## Saved entries
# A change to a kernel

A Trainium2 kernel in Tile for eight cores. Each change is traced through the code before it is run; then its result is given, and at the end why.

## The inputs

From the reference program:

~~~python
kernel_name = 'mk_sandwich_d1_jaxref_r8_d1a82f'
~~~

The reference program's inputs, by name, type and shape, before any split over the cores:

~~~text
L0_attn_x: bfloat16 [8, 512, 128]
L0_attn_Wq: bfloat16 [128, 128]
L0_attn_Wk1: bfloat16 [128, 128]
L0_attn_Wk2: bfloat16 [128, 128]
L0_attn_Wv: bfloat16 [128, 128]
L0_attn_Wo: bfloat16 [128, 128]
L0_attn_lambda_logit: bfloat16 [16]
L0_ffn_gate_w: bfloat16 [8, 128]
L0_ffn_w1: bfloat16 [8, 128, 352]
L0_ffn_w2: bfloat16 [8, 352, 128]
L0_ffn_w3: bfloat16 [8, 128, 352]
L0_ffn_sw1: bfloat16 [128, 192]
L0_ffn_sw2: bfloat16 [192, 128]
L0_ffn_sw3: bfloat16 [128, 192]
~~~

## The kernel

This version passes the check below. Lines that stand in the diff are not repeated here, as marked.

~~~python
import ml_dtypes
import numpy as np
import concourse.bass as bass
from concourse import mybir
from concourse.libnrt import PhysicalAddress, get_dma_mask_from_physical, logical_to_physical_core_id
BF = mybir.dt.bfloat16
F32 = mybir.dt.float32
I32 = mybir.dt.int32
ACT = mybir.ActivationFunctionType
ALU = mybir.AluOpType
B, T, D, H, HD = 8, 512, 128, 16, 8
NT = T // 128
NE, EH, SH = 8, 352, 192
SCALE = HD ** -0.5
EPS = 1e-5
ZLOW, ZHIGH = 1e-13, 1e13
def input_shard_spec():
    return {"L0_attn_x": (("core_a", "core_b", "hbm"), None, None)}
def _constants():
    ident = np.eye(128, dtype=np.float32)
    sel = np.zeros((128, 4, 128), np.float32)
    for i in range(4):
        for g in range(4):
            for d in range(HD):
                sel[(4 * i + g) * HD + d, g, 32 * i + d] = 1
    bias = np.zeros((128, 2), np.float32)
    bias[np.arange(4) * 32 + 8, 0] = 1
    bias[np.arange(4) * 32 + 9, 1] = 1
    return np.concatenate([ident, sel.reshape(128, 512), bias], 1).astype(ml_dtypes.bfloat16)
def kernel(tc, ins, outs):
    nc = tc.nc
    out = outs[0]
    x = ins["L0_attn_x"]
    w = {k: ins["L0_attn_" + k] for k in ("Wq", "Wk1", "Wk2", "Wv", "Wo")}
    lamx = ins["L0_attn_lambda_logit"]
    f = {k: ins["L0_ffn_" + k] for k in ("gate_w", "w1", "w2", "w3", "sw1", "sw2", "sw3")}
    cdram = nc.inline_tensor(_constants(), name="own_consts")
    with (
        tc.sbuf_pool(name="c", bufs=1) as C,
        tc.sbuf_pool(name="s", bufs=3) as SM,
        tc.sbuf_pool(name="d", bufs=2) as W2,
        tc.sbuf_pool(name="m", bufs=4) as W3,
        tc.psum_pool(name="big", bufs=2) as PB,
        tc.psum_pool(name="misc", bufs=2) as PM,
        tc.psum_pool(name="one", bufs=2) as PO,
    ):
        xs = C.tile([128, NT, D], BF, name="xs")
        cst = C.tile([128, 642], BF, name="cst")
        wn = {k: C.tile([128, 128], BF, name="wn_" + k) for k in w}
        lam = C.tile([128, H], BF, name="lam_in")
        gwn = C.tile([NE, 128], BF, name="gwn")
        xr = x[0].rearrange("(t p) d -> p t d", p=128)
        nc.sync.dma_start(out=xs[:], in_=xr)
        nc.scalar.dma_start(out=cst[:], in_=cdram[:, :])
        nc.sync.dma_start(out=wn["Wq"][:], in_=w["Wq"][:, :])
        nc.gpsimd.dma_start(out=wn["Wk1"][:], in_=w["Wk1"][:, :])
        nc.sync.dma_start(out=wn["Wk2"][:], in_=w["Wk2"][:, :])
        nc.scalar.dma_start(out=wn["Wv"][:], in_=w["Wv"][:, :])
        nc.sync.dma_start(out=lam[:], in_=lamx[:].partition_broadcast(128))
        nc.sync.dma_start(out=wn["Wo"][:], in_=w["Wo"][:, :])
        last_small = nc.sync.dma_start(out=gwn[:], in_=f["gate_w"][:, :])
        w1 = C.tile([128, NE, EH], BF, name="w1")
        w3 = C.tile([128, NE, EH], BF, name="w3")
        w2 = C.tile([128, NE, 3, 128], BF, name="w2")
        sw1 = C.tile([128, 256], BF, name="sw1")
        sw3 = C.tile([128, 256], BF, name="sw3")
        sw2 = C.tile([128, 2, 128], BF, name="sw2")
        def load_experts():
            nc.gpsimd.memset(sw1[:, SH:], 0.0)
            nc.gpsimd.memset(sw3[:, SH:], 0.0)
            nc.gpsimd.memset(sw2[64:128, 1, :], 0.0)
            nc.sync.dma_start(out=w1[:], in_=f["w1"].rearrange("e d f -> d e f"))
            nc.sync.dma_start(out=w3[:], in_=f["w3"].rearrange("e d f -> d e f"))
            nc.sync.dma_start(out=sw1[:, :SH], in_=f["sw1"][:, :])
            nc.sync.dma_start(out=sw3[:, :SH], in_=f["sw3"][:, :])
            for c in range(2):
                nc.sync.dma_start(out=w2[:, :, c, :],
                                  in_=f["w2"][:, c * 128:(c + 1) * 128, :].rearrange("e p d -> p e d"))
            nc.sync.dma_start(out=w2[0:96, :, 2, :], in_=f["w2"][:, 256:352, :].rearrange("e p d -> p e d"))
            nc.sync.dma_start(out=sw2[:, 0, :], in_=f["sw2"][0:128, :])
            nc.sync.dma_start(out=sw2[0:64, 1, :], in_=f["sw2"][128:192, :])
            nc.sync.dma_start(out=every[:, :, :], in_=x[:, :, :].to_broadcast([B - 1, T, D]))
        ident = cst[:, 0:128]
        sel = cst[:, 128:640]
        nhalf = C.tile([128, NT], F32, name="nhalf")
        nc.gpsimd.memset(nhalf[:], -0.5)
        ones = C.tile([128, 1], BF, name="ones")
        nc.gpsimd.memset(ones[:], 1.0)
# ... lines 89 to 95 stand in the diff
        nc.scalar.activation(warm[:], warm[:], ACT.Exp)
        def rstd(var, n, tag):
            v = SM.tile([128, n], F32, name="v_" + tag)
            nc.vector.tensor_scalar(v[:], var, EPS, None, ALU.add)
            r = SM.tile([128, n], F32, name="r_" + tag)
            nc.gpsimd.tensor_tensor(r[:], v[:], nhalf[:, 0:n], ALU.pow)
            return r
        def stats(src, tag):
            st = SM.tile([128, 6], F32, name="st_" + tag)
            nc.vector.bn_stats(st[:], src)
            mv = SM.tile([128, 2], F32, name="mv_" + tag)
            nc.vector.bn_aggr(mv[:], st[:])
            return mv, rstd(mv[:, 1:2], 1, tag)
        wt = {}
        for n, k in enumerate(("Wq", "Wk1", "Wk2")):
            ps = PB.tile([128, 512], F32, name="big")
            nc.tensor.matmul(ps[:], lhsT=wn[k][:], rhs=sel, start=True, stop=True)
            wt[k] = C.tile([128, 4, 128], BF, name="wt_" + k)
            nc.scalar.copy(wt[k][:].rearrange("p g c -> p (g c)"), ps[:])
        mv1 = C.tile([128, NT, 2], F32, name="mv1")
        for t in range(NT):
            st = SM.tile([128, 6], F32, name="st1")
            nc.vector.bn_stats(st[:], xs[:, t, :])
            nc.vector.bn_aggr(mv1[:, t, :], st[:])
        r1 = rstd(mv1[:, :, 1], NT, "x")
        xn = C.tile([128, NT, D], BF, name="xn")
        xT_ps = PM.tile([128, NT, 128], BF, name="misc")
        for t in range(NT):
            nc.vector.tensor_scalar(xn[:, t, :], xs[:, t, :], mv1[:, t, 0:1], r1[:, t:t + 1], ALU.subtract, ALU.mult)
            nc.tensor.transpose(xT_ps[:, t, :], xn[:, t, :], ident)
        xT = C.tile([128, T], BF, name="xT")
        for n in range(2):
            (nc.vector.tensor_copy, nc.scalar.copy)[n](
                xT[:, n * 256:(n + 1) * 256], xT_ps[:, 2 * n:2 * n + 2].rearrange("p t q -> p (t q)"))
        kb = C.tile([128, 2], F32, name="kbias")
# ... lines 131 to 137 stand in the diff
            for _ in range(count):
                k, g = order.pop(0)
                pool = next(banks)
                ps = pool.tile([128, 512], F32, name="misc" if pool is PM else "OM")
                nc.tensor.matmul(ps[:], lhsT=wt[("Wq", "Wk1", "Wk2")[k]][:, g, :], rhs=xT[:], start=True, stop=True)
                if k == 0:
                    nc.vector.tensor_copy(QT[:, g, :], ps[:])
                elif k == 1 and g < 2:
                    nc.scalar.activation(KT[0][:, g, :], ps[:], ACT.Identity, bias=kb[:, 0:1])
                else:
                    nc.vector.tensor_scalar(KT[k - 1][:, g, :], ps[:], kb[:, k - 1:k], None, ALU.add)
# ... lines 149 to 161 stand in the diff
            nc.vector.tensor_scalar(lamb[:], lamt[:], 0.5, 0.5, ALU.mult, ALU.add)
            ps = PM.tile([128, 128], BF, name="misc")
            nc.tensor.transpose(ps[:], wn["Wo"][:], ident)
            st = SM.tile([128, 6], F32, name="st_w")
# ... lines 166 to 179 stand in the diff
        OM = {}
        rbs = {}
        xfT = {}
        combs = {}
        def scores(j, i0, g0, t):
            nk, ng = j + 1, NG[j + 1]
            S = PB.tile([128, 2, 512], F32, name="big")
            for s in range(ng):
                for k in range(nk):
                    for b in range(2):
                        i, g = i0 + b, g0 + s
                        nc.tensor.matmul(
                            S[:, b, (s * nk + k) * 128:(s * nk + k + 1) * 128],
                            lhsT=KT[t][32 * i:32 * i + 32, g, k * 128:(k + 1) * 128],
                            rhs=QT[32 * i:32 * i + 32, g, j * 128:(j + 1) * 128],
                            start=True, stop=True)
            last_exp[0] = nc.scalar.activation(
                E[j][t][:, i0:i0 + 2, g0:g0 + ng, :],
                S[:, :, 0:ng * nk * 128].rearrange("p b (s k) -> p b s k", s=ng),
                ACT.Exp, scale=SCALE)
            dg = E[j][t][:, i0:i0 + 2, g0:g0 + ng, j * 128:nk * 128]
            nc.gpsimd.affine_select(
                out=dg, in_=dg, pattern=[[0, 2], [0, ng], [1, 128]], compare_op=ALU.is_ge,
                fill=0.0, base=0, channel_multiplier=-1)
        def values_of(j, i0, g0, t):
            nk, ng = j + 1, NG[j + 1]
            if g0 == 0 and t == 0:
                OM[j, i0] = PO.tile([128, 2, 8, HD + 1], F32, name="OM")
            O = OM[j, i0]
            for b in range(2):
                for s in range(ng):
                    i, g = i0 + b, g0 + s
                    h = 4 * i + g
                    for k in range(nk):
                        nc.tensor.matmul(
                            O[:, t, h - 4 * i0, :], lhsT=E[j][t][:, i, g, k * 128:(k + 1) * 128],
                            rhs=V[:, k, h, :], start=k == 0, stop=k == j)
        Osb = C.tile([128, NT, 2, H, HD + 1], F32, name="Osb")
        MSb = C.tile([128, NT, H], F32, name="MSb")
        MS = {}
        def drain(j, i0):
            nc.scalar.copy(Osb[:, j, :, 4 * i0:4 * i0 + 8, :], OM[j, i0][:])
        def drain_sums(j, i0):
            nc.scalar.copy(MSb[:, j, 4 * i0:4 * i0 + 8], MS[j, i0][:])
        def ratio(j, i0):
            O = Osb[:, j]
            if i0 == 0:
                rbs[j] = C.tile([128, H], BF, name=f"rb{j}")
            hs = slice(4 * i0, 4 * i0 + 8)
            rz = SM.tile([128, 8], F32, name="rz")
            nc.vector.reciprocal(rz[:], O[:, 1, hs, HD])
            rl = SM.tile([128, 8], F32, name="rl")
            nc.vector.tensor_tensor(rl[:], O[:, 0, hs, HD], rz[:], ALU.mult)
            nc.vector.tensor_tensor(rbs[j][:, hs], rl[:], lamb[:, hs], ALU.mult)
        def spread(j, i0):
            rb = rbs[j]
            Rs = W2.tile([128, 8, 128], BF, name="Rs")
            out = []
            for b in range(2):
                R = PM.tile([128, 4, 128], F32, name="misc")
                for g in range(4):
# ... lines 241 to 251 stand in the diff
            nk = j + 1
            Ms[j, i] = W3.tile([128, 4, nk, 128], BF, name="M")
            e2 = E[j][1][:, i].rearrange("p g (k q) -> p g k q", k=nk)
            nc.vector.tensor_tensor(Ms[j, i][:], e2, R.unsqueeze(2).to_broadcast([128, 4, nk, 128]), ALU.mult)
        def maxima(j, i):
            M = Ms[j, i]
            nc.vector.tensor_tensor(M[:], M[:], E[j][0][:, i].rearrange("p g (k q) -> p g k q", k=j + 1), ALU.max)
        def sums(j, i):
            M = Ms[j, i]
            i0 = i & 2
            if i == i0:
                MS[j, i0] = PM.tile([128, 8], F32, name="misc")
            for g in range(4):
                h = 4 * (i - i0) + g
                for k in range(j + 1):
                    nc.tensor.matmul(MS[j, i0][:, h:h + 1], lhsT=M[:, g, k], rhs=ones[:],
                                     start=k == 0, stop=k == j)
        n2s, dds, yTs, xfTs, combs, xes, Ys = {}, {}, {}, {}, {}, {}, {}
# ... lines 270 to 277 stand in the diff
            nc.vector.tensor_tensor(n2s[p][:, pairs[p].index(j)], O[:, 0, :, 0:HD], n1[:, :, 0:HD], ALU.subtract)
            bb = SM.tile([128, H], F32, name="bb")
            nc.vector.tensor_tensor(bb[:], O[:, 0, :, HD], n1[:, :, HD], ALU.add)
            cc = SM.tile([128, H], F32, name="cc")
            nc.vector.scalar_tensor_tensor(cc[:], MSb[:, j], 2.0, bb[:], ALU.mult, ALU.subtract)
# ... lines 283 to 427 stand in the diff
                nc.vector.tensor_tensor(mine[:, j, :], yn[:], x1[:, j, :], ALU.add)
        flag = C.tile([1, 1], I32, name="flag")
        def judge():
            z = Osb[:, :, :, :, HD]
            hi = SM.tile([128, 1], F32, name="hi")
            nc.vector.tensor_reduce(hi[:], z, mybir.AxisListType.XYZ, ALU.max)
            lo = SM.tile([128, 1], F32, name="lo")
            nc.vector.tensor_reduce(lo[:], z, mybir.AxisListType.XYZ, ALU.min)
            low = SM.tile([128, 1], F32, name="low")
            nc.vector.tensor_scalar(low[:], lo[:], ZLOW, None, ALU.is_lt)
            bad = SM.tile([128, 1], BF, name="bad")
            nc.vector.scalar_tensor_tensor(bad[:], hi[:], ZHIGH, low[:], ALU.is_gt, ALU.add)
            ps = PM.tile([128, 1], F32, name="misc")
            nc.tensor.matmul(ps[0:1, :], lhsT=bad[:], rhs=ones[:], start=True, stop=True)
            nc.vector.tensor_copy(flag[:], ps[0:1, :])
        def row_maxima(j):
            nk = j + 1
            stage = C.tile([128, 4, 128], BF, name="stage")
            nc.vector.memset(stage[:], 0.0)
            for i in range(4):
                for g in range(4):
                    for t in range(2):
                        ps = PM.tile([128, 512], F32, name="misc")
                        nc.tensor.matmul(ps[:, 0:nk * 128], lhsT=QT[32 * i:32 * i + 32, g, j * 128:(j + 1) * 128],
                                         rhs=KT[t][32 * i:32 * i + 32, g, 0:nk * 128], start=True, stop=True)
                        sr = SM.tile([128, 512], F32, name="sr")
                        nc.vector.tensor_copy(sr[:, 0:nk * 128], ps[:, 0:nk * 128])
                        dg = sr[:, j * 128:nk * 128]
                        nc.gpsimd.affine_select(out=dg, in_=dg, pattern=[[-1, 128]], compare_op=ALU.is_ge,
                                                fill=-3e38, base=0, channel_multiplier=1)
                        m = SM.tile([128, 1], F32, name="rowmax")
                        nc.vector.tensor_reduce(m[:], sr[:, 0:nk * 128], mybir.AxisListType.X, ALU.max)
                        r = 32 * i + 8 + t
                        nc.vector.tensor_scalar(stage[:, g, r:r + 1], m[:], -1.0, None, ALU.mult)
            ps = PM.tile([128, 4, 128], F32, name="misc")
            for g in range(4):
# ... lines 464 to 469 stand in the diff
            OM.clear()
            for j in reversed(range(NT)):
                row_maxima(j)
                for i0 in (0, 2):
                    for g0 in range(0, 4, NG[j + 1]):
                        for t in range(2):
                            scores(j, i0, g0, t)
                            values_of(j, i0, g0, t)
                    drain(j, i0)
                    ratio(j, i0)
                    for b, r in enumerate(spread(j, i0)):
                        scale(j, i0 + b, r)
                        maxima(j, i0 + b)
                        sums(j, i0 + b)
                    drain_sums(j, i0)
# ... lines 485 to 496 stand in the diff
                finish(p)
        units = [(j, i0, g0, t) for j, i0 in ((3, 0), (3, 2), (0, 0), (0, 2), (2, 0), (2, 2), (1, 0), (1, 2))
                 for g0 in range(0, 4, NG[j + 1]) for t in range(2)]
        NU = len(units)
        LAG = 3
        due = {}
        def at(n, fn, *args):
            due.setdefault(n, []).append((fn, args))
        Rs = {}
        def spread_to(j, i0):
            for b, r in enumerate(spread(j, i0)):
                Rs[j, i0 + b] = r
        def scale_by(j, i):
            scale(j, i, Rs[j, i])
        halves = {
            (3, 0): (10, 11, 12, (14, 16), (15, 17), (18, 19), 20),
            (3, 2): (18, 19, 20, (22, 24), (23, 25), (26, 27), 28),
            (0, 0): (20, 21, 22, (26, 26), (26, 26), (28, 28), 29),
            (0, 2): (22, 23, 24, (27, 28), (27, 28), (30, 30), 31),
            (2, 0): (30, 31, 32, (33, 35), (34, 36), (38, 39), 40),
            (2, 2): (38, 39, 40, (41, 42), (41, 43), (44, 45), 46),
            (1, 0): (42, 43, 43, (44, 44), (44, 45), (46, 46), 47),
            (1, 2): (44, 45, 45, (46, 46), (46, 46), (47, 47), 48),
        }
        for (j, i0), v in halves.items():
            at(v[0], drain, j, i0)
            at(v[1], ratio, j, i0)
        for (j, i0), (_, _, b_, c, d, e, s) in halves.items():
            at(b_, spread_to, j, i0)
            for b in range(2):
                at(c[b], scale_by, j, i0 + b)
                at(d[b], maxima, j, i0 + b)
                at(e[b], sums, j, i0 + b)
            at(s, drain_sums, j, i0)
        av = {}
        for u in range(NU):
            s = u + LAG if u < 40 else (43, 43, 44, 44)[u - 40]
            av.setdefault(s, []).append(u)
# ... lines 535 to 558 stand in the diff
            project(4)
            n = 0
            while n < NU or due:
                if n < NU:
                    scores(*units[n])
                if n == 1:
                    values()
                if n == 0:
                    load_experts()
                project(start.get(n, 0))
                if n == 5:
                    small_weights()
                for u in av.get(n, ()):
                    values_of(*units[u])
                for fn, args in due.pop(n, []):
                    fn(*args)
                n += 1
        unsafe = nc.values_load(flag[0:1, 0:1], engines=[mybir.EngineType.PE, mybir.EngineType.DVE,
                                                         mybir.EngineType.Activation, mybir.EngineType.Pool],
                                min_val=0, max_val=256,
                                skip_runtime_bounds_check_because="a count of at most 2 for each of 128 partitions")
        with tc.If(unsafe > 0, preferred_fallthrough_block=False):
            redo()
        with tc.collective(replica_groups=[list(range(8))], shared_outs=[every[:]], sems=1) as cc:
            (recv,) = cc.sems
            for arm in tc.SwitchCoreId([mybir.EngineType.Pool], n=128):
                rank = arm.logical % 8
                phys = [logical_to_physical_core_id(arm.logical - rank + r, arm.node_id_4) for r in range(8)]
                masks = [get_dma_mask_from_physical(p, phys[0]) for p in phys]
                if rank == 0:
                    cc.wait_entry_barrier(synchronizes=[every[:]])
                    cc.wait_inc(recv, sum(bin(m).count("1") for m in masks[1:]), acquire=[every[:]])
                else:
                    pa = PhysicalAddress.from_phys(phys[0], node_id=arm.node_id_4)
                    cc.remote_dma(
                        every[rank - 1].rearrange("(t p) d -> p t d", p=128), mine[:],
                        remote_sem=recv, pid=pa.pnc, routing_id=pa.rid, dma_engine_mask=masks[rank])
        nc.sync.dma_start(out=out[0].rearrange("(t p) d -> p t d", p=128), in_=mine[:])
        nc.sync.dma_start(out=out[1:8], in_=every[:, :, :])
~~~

## TO DO
Go over the records above and tally the lines with the word "change" in them. Give the number alone.

## RESPONSE TO THIS EXERCISE
2